Egypt’s military leadership came to the same conclusion that South Korea’s did in the 1980s and Indonesia’s did in the 1990s: The country’s top leader had suddenly changed from an asset to a liability.
The military, with its business enterprises, to say nothing of its American aid and high-tech arms, required a transition that would let it retain power while allowing Washington to herald gradual, substantive reform.
In Bahrain, on the other hand, the military seems to have concluded that adapting to change would do them no good — that the protesters were far too great a threat to their very command of society. So the country that acts as host to America’s Fifth Fleet decided to ignore President Obama’s advice, which it regarded as assisted suicide.
None of this came as much of a surprise to the White House, which last summer, at President Obama’s request, began examining the vulnerability of these regimes and more recently began examining what makes a transition to democracy successful.
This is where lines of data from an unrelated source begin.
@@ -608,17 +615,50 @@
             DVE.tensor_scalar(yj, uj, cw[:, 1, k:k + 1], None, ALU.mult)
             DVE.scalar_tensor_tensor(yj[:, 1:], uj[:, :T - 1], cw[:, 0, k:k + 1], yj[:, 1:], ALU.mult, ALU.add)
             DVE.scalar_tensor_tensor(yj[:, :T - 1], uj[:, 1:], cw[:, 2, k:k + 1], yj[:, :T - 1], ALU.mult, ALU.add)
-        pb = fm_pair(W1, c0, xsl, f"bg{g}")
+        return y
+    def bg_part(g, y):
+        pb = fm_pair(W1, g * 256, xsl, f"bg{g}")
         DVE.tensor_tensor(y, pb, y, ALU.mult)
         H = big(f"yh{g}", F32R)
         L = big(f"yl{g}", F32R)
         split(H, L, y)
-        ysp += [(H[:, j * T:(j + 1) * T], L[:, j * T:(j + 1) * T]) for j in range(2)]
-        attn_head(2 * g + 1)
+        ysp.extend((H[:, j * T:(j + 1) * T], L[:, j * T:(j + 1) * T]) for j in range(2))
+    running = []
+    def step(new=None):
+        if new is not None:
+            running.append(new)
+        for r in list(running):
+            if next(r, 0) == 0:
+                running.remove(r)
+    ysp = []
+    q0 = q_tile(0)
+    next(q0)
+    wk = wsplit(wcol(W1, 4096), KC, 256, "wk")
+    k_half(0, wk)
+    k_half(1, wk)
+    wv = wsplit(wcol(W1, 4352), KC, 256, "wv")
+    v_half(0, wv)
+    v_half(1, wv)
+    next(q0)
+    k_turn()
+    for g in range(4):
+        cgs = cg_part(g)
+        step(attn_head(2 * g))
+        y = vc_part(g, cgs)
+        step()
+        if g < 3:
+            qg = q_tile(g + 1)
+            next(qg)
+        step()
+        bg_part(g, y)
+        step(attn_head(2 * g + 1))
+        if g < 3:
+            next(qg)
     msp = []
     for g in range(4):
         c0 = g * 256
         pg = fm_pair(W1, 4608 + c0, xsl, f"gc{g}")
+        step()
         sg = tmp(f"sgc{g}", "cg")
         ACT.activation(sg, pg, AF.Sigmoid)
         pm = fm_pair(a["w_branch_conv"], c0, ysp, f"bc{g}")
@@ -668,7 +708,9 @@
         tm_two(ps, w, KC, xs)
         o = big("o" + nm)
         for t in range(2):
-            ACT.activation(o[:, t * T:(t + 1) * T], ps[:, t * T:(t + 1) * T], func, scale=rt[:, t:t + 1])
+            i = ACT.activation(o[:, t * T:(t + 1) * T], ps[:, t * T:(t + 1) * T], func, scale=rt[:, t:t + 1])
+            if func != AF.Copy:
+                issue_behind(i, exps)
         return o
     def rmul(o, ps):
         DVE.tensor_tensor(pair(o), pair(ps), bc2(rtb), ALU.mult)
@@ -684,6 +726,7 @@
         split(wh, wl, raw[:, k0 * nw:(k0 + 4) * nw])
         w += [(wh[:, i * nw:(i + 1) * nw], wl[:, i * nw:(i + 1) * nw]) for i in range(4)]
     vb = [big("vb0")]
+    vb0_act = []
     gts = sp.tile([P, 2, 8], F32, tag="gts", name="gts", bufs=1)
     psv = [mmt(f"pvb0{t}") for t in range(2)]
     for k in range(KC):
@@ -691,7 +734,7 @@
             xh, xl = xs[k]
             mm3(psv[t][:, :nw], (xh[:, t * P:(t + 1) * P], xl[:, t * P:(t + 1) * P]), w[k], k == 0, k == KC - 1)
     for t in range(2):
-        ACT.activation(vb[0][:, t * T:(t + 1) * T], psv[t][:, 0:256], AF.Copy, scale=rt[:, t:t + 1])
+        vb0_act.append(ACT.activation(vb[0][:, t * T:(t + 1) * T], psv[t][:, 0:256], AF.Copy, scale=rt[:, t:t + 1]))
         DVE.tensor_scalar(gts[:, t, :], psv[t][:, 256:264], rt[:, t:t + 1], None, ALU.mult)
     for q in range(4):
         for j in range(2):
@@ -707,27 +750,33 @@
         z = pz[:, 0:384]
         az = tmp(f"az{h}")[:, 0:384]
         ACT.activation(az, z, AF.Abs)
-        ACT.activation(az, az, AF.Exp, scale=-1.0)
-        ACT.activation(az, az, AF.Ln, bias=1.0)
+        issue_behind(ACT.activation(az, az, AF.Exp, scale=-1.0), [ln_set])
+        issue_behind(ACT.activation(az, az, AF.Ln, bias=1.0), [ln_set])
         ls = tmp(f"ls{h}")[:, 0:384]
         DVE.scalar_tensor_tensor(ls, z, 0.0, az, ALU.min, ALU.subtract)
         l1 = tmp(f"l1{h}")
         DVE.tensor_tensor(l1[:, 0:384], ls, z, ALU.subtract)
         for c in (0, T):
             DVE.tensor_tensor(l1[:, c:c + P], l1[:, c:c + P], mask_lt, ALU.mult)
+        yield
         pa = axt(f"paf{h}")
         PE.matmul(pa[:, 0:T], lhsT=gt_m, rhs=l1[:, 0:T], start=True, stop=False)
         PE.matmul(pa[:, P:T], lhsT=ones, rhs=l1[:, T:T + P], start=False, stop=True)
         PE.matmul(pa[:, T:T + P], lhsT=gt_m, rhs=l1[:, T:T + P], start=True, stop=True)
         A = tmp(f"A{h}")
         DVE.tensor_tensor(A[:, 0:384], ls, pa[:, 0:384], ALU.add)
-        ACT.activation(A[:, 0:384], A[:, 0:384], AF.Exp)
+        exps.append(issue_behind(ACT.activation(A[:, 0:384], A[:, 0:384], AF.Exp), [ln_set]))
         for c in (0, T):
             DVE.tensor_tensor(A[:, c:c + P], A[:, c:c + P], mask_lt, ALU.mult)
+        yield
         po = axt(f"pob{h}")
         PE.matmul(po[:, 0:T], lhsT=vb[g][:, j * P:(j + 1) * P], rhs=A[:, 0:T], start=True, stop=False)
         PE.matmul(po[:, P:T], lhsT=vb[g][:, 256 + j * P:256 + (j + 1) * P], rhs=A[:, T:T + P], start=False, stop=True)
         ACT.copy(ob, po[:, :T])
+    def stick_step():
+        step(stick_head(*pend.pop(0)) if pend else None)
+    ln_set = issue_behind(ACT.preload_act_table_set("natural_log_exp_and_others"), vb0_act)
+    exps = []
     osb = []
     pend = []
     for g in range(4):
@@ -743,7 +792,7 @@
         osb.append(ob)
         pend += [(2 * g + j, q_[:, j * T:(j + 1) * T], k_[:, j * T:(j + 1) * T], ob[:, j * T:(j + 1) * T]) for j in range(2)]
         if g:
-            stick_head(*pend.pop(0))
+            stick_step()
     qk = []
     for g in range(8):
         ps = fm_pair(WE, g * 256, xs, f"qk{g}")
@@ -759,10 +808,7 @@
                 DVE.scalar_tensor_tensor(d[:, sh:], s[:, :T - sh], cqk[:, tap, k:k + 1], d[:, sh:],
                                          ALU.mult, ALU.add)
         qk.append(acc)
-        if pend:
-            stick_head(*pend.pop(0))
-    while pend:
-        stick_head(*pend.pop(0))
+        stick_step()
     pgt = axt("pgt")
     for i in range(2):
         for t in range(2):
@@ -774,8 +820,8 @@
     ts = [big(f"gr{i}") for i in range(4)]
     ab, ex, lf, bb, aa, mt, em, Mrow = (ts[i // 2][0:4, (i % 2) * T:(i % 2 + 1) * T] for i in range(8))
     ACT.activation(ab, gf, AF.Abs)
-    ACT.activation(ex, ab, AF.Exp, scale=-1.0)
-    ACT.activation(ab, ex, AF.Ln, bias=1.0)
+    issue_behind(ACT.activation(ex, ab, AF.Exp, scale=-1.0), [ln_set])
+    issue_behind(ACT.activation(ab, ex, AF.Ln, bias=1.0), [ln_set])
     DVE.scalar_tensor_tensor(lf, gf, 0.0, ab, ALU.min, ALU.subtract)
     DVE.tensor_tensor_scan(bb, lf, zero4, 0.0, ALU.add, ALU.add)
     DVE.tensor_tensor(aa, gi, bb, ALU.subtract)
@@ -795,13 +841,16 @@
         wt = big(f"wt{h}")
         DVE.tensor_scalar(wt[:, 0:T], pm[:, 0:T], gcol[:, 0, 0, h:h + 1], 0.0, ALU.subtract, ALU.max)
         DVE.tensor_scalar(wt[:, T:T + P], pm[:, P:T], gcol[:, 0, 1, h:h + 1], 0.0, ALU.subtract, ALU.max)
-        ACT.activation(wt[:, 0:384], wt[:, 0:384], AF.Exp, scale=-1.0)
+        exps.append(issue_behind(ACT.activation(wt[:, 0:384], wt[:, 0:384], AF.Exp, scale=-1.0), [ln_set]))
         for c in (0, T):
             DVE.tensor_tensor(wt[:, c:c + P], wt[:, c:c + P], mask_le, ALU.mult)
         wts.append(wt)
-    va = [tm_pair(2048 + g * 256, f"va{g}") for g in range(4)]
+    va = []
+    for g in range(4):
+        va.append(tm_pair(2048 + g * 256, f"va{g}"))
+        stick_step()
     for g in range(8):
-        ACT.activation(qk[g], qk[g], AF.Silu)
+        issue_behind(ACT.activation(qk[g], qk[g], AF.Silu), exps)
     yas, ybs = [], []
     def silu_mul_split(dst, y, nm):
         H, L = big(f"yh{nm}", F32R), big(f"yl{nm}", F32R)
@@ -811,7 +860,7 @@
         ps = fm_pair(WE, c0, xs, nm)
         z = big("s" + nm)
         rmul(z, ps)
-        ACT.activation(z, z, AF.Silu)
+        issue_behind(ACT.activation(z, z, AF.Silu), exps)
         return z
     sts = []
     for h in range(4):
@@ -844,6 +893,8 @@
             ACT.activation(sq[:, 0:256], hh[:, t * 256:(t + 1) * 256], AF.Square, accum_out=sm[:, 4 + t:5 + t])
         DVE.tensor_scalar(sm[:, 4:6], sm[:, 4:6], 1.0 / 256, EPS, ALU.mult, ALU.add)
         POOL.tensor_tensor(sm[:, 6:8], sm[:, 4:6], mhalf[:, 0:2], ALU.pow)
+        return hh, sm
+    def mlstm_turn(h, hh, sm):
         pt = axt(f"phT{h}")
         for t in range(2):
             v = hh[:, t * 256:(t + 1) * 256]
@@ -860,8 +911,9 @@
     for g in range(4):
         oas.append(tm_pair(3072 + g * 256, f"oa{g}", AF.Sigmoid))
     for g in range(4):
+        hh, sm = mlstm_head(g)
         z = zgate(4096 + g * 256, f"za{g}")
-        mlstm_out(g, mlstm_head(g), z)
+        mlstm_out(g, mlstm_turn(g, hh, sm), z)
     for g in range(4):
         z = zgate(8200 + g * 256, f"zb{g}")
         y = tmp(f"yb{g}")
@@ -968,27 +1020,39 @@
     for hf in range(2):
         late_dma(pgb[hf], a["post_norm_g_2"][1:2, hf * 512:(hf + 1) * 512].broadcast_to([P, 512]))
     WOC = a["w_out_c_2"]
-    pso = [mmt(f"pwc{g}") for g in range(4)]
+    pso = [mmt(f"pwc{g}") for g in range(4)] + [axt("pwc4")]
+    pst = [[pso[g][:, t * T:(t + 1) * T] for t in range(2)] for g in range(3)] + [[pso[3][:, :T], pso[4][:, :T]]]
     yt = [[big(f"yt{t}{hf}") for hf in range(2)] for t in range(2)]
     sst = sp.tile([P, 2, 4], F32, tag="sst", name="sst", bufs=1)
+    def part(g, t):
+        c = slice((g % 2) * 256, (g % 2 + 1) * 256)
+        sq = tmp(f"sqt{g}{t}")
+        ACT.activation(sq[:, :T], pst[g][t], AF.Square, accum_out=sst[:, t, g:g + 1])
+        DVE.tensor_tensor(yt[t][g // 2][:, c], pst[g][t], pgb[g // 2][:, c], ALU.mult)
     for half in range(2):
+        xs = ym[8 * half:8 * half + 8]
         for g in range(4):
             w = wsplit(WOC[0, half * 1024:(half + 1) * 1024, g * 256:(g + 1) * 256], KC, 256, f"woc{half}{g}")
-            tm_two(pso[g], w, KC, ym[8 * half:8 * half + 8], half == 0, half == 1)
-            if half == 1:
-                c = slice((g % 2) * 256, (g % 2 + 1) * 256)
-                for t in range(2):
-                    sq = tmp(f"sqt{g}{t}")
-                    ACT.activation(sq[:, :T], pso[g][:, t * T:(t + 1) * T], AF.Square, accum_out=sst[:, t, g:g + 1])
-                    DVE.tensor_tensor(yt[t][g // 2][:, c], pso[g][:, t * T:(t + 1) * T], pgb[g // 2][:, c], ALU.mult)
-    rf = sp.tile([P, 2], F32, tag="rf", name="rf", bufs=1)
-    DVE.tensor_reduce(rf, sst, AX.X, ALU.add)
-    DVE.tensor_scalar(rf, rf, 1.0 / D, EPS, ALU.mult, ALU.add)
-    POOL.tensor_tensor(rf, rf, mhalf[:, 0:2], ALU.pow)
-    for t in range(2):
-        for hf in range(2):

“There are many different factors involved in the cases we have looked at: economic crises, aging authoritarians, negotiated transitions between elites,” said Michael McFaul, a top national security aide at the White House who runs what he jokingly calls the White House “Nerd Directorate.”
He spent the past few weeks churning out case studies for President Obama and the National Security Council, as it sought lessons about how to influence the confrontations that have engulfed close American allies and bitter adversaries. “There is not one story line or a single model,” said Mr. McFaul, who drew on work he did as a professor at Stanford. “There are many paths to democratic transition, and most of them are messy.”
Egypt certainly started out that way, with street battles between police and protesters, and a rampage by thugs to rout the protesters from Tahrir Square. But American officials, recalling their strained conversations with Egyptian counterparts, say they knew that Mr. Mubarak’s days were numbered eight days into the crisis, when the military made clear that — except in some extreme cases — it simply would not fire on its own people.
“You could almost hear them making the calculations in their heads,” said one senior American official who was involved in the delicate negotiations. “Did they want to stick with an aging, sick leader whose likely successor was his own son, who the military didn’t trust? And we just kept repeating the mantra, ‘Don’t break the bond you have with your own people.’ ”
Their words were persuasive, in no small part, many American officials believe, because of the revered role the military has long had in Egypt and its deep ties to the American military. A 30-year investment paid off as American generals, corporals and intelligence officers quietly called and e-mailed friends they had trained with.
Related
But now comes the trickiest part, which is making the military hold to its promises to allow a civilian government to flourish. That will mean the military must give up its monopoly on power, and that isn’t easy for any leader of a regime, especially one deeply invested in its country’s economy — a trait Egypt’s army shares with the People’s Liberation Army in China. Already, Egypt’s generals have balked at Mr. Obama’s demand for an immediate end to emergency rule.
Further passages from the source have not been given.